Strain SP039 used for nuclear colocalization studies and quantification of Crz1 in single cells by confocal microscopy was generated by crossing SP017 (BY4741 CRZ1:GFP-kanMX6) strain to BY4742 SIK1:mRFP-kanMX6 [29] and subsequent separation of tetrads by micromanipulation. The correct genotype of clones carrying both mutations was verified by diagnostic PCR analysis and analyzed for positive GFP and RFP signals by fluorescence microscopy. Strain BY4742 SIK1:mRFP-kanMX6 was a gift of H. Sychrova (Institute of Physiology, Prague). Strains employed in this work are described in Table 1.

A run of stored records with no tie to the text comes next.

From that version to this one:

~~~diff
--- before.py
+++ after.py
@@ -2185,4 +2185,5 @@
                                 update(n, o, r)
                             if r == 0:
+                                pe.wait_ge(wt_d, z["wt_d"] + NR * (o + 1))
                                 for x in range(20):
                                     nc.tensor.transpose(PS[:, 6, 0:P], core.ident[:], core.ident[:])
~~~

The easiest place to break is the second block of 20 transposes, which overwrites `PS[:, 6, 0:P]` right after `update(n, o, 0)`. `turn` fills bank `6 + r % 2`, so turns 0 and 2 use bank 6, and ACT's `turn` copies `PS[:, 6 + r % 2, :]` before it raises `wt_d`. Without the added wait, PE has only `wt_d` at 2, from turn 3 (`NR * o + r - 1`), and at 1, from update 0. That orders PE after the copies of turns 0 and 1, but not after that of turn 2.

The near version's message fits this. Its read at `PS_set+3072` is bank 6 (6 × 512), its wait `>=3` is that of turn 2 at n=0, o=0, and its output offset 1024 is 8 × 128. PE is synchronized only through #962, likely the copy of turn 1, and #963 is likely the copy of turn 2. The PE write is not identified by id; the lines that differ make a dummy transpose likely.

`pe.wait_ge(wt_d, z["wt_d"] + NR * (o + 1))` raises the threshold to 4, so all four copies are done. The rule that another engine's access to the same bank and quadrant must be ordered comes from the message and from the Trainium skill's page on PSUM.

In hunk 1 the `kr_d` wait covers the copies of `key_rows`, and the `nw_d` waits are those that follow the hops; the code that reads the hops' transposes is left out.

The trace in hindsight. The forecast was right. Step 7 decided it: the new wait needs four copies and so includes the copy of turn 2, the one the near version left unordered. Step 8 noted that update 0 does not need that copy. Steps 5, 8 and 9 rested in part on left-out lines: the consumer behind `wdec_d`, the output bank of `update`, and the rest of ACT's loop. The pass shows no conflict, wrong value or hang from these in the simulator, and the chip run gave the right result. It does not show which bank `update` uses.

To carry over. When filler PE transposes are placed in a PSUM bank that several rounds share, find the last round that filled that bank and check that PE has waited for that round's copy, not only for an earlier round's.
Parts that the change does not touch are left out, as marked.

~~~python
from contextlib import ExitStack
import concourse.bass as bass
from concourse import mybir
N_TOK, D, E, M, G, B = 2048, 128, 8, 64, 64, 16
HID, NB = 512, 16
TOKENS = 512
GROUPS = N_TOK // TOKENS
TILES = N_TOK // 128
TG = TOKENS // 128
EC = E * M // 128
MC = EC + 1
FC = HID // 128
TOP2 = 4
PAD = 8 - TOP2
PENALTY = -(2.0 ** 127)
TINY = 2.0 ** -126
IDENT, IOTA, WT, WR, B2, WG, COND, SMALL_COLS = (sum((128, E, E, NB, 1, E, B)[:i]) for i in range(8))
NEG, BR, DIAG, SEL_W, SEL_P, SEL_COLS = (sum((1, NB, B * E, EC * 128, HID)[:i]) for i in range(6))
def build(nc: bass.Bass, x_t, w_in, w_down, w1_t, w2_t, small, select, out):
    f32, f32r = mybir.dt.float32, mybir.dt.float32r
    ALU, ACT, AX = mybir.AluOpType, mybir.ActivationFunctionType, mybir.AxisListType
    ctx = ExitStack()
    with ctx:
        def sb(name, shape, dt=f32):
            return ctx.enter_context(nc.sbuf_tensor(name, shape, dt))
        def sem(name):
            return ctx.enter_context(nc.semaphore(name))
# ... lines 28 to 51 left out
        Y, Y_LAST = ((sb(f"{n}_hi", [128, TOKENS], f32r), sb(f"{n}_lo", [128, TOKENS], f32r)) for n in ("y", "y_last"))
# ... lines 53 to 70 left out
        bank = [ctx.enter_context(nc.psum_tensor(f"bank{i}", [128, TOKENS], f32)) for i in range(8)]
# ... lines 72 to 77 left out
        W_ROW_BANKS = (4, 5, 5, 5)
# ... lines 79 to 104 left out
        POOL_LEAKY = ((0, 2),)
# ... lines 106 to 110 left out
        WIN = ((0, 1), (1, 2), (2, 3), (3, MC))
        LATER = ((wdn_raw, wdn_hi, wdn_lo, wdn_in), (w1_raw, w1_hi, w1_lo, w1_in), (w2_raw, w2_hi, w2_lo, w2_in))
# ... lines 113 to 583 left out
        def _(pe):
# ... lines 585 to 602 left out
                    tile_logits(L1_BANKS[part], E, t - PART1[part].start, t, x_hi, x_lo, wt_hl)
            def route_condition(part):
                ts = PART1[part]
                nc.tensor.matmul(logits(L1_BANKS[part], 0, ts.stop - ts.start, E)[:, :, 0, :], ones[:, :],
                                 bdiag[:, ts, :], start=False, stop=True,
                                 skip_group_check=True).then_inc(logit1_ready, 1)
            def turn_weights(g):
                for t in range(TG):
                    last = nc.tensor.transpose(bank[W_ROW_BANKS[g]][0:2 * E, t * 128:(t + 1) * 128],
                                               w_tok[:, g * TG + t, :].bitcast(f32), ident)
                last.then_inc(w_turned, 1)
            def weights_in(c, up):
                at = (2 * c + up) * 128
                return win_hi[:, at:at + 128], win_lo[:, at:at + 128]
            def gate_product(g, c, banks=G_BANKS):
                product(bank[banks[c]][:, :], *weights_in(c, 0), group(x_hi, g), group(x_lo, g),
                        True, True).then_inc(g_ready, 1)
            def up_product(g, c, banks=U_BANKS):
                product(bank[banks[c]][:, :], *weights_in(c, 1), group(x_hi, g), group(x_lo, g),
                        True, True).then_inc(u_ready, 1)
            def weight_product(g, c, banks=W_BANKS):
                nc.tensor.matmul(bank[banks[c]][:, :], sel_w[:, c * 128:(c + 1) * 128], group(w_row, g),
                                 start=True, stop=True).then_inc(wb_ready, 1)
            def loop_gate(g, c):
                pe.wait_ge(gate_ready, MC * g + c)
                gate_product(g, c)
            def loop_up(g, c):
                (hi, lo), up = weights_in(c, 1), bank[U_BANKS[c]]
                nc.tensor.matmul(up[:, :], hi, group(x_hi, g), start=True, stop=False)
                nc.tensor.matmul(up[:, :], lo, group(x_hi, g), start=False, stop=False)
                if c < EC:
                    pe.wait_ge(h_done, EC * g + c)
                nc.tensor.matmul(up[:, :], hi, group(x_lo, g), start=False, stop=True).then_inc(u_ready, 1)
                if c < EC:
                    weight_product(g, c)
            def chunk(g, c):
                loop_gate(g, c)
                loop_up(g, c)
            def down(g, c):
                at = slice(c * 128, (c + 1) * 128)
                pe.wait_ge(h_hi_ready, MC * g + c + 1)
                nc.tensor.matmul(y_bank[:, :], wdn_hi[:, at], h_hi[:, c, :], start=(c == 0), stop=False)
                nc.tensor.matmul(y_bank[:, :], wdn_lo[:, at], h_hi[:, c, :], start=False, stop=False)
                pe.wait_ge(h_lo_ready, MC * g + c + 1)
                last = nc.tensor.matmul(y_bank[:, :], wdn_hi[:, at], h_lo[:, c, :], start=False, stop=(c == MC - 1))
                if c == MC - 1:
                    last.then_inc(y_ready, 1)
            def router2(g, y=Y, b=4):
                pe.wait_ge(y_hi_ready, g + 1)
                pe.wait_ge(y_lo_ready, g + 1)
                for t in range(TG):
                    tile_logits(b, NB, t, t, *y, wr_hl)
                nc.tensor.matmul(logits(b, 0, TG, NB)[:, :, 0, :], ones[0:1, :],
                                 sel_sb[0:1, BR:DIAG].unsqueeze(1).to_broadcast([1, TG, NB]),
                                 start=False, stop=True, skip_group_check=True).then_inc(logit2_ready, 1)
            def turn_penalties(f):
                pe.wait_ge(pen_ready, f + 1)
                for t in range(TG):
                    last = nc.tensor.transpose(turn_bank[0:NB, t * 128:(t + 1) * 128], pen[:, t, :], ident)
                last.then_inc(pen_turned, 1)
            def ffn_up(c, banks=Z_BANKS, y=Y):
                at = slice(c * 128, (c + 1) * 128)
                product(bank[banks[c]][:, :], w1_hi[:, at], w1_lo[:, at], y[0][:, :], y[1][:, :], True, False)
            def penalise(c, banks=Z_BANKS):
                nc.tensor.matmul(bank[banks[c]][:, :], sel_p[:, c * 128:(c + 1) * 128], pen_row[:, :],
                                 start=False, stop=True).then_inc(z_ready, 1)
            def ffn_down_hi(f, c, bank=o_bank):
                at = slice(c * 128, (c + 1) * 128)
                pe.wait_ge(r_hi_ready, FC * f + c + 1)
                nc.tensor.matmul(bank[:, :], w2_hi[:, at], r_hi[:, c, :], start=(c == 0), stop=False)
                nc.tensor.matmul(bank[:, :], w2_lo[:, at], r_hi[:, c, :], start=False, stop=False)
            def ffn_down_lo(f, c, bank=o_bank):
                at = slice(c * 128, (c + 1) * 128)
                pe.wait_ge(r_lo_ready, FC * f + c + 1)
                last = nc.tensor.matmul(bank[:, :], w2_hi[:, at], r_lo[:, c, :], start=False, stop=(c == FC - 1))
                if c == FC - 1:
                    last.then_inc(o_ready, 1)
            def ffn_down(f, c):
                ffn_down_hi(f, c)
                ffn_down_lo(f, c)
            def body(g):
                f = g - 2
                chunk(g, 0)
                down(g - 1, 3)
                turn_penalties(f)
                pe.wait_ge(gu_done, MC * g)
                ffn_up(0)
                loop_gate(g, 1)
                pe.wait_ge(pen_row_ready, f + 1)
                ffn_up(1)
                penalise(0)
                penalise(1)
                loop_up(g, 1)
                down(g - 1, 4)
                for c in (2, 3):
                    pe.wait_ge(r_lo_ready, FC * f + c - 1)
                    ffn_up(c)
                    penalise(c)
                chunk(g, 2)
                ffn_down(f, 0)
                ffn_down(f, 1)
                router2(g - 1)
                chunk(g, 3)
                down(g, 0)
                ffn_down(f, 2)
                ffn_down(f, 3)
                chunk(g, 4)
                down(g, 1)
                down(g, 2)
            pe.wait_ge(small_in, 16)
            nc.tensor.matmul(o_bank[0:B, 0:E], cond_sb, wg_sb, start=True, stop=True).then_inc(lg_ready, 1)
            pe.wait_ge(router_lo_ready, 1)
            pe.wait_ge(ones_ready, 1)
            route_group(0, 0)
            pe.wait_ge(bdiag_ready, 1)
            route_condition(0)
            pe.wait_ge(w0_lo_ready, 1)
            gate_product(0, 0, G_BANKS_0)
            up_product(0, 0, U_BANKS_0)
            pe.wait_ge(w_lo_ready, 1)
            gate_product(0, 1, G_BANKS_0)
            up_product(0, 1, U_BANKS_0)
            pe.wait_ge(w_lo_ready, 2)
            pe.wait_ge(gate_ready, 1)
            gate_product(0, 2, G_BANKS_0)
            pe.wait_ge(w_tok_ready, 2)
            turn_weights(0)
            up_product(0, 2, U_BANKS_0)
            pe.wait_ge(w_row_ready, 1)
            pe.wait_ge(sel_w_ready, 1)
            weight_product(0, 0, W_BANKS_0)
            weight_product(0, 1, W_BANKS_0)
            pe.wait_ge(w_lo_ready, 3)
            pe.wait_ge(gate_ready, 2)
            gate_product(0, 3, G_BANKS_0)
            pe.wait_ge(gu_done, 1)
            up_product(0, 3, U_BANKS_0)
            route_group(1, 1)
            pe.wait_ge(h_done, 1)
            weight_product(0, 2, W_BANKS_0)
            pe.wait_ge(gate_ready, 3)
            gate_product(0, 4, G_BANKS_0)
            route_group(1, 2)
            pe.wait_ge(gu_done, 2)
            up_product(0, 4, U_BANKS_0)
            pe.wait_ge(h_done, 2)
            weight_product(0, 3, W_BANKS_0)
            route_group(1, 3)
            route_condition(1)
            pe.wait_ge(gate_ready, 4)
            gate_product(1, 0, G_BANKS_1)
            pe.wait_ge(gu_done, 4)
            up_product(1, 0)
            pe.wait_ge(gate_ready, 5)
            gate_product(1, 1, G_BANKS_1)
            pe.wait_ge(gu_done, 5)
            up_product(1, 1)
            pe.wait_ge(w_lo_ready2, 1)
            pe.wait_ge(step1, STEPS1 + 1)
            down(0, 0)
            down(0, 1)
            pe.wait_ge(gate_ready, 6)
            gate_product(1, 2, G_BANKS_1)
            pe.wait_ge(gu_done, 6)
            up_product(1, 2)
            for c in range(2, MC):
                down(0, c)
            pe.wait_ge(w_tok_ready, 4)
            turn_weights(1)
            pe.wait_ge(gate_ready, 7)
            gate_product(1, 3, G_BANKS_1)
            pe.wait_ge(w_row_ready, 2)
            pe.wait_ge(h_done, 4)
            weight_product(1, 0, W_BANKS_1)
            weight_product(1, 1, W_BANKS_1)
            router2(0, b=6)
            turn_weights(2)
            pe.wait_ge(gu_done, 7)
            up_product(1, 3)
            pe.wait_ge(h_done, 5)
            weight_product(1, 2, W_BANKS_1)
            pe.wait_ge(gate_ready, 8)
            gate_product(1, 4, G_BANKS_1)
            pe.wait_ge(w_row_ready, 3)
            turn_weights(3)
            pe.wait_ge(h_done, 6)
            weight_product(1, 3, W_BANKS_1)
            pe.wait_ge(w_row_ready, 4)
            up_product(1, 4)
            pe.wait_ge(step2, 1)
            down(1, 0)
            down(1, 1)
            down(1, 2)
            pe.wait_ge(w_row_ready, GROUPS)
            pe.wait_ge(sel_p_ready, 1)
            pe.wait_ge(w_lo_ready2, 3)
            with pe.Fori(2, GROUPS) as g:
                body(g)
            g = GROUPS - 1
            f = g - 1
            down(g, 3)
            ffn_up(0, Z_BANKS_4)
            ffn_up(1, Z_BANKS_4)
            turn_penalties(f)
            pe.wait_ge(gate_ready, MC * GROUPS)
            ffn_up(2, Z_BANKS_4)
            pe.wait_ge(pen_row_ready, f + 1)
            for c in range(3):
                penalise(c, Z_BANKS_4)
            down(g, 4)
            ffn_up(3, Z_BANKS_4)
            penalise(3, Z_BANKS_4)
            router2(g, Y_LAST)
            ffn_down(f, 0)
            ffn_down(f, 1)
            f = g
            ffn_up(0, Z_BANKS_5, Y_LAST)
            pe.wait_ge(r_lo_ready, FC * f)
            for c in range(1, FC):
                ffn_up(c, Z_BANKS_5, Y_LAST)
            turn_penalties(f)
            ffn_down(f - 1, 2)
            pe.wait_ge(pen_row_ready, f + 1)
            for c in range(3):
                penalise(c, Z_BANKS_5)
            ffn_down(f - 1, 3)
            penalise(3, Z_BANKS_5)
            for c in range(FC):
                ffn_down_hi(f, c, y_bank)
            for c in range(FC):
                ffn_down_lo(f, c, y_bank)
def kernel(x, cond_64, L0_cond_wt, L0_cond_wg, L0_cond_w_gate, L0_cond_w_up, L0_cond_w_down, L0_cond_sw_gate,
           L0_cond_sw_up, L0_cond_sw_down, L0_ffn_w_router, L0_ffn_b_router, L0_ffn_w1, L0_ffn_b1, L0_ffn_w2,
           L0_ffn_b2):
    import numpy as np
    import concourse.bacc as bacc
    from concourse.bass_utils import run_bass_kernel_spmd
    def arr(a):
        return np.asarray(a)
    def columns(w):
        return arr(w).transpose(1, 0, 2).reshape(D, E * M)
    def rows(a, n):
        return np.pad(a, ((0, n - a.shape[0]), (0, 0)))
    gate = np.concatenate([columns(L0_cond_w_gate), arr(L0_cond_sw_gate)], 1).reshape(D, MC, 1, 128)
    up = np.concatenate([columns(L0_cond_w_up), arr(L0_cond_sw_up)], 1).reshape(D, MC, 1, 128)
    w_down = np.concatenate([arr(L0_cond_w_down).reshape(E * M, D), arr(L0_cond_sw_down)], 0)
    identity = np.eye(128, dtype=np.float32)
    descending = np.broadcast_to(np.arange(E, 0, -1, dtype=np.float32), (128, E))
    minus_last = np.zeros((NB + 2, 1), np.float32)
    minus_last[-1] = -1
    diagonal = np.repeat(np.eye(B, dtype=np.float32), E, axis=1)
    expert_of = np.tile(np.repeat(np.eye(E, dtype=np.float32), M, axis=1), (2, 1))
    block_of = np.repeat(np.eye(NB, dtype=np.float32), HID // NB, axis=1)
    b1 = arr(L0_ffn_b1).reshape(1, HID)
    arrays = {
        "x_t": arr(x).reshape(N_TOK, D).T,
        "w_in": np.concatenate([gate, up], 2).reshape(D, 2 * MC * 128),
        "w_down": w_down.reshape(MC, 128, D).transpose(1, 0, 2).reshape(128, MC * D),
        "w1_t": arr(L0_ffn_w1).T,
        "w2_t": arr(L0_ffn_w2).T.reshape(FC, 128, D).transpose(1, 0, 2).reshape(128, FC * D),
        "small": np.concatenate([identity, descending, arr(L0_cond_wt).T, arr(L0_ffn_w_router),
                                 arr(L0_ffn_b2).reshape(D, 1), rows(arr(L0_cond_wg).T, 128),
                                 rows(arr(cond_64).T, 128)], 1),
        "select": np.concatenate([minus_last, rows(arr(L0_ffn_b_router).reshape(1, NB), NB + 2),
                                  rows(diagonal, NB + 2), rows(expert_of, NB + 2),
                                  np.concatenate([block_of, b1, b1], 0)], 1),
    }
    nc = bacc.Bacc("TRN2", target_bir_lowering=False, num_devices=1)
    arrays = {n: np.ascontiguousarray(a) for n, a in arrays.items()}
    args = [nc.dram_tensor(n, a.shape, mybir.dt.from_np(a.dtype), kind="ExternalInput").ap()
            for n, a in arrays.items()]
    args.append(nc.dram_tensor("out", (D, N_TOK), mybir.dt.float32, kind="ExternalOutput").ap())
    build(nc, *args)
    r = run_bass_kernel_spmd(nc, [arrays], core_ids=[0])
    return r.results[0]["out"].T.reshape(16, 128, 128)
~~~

To induce alkaline pH stress response, S. cerevisiae strains were usually grown overnight to mid-exponential phase at 28°C in liquid rich medium (YPD; 10 g/l yeast extract, 20 g/l peptone and 20 g/l dextrose) and then resuspended in fresh YPD media containing 50 mM TAPS adjusted to pH 5.5 to OD600 = 0.2. Cells were grown for 4–5 hours to reach OD600 = 0.6–0.8 and treated with 1 M KOH to reach external pH 8.0. Samples (10–40 ml) were taken at the appropriate times and then either harvested by centrifugation (directly or after formaldehyde treatment for ChIP or ChIP-Seq) or, for RNA extraction, by filtration on 0.45 m GN-6 filters (Pall Co.). When subcellular localization of Crz1-GFP was inspected by either confocal microscopy or fluorescence microscopy in combination with a microfluidic device, SP039 and SP017 cells respectively, were cultivated in a low-fluorescent minimal medium lacking riboflavin and folic acid [30] containing 50 mM TAPS, and high pH stress was initiated as described above. For immunoblot analysis of Ena1-GFP, cells were grown overnight in YPD at 28°C in liquid medium and then resuspended in 250 ml of fresh YPD containing 50 mM TAPS adjusted to pH 5.5 to OD600 = 0.1. Cells were grown to reach OD600 = 0.4 and then treated with 5 M KOH.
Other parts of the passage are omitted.